3.6. Impact of Flow Fields on Overpotential Distribution

Figure 17 shows contour plots for the distributions of overpotential on the electrode-current collector interface at 80% SOC for an applied current density of 60 mA.cm−2. The current density distribution mentioned earlier corresponds closely to the overpotential distribution, which quantifies the losses occurring in the electrode due to activation, ohmic, and concentration polarisation. To analyse the influence of structure on the resulting variation in overpotential, a specific compression condition is considered while keeping the physical and chemical property parameters of every flow field constant.
Among the different compression conditions and flow fields, the uncompressed electrode in the serpentine flow field demonstrates the lowest overpotential in the regions near the current collector. This outcome is primarily attributed to the higher uniformity in concentration distribution and enhanced convective mass transport to the membrane. The accompanying Figure 16 illustrates this phenomenon. To mitigate or minimise the impact of side reactions, such as oxygen and hydrogen evolution, it is crucial to comprehend the location and extent of such polarisation effects [26].
In Figure 18, the variations in positive and negative overpotential under non-homogeneous conditions are depicted. The overpotential exhibits its minimum value around a state of charge (SOC) of 0.5, while it reaches its maximum at either the lowest or highest SOC for all flow fields in the case of the negative electrode. This behaviour can be attributed to the influential role of ion concentrations on the local electrochemical reaction rate.
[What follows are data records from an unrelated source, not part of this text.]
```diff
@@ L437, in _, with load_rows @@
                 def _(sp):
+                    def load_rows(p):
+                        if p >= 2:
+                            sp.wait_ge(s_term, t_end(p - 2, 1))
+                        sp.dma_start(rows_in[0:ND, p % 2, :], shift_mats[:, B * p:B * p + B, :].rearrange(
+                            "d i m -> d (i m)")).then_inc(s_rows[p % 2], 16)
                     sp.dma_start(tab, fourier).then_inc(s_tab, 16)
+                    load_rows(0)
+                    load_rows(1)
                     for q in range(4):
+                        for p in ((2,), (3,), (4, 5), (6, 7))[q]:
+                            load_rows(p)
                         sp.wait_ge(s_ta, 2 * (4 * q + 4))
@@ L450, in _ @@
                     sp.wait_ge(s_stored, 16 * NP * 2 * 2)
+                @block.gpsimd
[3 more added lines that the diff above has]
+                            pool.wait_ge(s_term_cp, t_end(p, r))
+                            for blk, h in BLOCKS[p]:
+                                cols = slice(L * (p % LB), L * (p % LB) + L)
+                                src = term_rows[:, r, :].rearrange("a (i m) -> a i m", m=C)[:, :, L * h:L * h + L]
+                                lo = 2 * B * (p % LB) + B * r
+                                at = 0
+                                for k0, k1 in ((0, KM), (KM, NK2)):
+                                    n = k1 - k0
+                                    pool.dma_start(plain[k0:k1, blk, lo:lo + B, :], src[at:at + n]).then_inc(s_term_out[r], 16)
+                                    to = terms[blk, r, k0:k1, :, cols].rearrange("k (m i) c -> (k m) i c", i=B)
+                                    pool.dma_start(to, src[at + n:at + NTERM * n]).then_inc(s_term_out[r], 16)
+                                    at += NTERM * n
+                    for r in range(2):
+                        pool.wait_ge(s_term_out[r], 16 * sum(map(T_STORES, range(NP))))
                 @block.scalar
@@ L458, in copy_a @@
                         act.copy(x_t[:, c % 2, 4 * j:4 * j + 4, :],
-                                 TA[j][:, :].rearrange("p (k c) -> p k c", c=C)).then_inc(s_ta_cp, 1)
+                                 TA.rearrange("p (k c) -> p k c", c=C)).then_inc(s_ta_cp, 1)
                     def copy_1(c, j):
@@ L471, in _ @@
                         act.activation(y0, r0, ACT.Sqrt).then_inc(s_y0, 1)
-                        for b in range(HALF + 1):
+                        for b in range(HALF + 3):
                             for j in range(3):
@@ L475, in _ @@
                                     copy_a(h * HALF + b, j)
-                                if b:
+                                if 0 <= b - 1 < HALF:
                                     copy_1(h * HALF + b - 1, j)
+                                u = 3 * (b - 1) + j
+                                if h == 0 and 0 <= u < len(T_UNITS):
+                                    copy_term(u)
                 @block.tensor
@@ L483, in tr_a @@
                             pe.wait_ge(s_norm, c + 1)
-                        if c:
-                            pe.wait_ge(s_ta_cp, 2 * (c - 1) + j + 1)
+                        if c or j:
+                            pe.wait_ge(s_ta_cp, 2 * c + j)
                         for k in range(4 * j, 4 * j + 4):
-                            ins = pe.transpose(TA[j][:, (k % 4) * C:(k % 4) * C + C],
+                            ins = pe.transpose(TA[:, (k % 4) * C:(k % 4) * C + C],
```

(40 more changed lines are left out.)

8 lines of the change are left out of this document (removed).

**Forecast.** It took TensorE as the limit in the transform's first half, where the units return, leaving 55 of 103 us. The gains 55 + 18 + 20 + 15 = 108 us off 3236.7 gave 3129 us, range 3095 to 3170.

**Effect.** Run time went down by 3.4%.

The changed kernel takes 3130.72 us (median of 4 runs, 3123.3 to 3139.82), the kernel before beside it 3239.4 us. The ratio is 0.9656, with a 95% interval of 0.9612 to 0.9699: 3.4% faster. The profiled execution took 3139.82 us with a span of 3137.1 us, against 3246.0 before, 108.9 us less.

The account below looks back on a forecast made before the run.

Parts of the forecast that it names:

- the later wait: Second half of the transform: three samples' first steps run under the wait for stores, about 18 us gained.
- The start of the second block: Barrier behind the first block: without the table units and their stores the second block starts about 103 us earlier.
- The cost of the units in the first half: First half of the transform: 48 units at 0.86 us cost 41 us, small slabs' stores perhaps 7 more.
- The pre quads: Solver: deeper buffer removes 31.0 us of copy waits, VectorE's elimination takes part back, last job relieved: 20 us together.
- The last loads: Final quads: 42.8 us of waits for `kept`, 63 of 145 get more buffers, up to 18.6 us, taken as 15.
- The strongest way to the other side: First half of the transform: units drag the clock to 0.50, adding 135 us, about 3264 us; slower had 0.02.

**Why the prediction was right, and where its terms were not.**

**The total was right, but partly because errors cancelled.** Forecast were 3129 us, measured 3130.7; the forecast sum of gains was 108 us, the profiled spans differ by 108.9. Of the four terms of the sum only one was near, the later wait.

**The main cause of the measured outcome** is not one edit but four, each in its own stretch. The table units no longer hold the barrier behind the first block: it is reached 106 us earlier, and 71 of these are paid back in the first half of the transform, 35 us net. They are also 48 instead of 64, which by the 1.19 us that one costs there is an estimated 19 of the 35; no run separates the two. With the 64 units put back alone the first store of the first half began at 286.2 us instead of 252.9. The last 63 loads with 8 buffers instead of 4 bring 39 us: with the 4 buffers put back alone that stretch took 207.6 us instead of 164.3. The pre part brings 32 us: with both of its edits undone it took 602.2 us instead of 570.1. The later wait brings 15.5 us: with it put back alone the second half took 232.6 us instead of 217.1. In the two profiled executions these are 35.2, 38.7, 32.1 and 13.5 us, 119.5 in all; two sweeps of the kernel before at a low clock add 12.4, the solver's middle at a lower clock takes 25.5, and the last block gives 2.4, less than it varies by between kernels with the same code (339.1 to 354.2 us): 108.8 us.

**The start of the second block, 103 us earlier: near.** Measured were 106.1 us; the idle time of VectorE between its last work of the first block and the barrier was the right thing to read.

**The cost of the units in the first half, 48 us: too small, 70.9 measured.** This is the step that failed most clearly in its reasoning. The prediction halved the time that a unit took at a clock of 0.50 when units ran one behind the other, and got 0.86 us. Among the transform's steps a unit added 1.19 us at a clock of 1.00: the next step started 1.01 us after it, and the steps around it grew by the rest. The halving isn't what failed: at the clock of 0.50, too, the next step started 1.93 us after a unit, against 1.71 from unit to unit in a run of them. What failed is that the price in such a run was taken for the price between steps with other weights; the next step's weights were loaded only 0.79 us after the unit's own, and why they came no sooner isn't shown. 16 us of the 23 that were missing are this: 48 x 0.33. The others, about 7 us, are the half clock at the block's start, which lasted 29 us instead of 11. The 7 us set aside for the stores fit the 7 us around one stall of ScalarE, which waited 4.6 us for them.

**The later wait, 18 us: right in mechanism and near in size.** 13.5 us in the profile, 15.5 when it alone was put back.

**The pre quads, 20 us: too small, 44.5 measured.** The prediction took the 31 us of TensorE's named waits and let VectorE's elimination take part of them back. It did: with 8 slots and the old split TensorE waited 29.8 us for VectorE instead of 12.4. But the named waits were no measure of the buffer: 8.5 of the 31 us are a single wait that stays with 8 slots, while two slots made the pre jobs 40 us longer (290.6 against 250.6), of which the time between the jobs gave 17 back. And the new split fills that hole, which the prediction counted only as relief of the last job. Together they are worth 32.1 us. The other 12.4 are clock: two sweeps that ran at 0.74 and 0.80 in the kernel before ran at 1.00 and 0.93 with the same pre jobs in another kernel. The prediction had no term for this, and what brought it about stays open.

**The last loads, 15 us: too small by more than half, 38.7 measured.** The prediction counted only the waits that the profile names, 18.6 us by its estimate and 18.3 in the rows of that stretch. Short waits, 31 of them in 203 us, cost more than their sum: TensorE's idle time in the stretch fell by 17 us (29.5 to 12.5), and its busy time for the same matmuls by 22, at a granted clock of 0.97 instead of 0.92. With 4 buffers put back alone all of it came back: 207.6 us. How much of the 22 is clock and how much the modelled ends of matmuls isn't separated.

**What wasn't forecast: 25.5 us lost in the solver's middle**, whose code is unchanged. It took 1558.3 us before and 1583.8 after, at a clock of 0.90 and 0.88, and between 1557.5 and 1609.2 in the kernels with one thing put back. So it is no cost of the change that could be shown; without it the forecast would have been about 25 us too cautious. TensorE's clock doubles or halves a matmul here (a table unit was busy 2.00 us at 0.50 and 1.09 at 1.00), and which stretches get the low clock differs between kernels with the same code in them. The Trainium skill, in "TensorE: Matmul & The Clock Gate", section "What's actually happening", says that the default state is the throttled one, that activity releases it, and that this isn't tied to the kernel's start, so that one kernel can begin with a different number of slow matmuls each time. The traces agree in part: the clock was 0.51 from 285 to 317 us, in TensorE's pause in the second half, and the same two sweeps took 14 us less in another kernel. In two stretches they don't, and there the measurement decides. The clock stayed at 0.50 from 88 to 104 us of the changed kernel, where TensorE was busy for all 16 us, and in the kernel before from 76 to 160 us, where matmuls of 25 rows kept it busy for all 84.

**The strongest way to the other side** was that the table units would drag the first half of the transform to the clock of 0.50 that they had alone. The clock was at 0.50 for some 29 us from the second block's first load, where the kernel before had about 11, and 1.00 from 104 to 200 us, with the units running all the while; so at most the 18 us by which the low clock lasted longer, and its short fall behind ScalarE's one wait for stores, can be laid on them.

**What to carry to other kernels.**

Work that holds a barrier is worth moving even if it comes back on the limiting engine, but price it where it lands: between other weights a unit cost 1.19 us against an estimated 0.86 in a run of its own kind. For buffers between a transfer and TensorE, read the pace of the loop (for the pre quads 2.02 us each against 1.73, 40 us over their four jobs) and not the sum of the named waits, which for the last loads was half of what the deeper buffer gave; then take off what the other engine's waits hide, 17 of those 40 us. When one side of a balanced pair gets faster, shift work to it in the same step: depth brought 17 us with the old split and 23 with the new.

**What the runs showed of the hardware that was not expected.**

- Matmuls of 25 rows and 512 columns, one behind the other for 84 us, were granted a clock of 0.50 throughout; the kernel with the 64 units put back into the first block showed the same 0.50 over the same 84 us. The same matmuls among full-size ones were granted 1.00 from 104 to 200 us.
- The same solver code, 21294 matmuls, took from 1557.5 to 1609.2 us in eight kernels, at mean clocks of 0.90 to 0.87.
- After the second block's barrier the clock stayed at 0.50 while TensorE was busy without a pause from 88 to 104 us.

3.7. Impact of Flow Fields and Compression on Current Density Distribution

Figure 19 illustrates the contours of transfer current density distribution for three distinct instances of electrode compression applied to the negative electrodes on the contact surface between the bipolar plate and electrode. The results indicate that the flow channel within the bipolar plate significantly influences the distribution of current density. In regions where the electrode comes into direct contact with the current collector, such as around the rib positions, the current density is higher compared to the area beneath the channel in all flow fields. This enhanced electron conduction in the contact areas yields a greater response.
The non-homogeneously compressed electrode exhibits lower porosity around the ribs and higher porosity intruding and beneath the channel area. Consequently, the areas mentioned later experience less resistance and higher mass transfer for the reactant. These findings demonstrate an overall higher reactant consumption rate, resulting in a higher current density for the non-homogeneous case.
However, in a homogeneously compressed electrode, local concentration depletion in the electrode is the cause of large current gradients while the velocity distribution through the channel is uniform. The total current generated is constrained by the diffusion mass transport resistance between the liquid electrolyte and the electrode surface due to low porosity [19]. Reactant concentrations and overpotential are dependent on the current density, with the lowest reactant concentration exhibiting the most abrupt drop. Additionally, achieving an equal distribution of current density in a battery helps to reduce overpotential.
Based on the data depicted in Figure 20, a clear trend emerges indicating that the potential difference across three flow battery scenarios, each subjected to varying degrees of compression, rises correspondingly with an elevated current density. Specifically, the scenario employing an uncompressed electrode exhibits the highest discharge potential. This outcome can be attributed to the reduced resistance and uniform dispersion of current across the electrode surface.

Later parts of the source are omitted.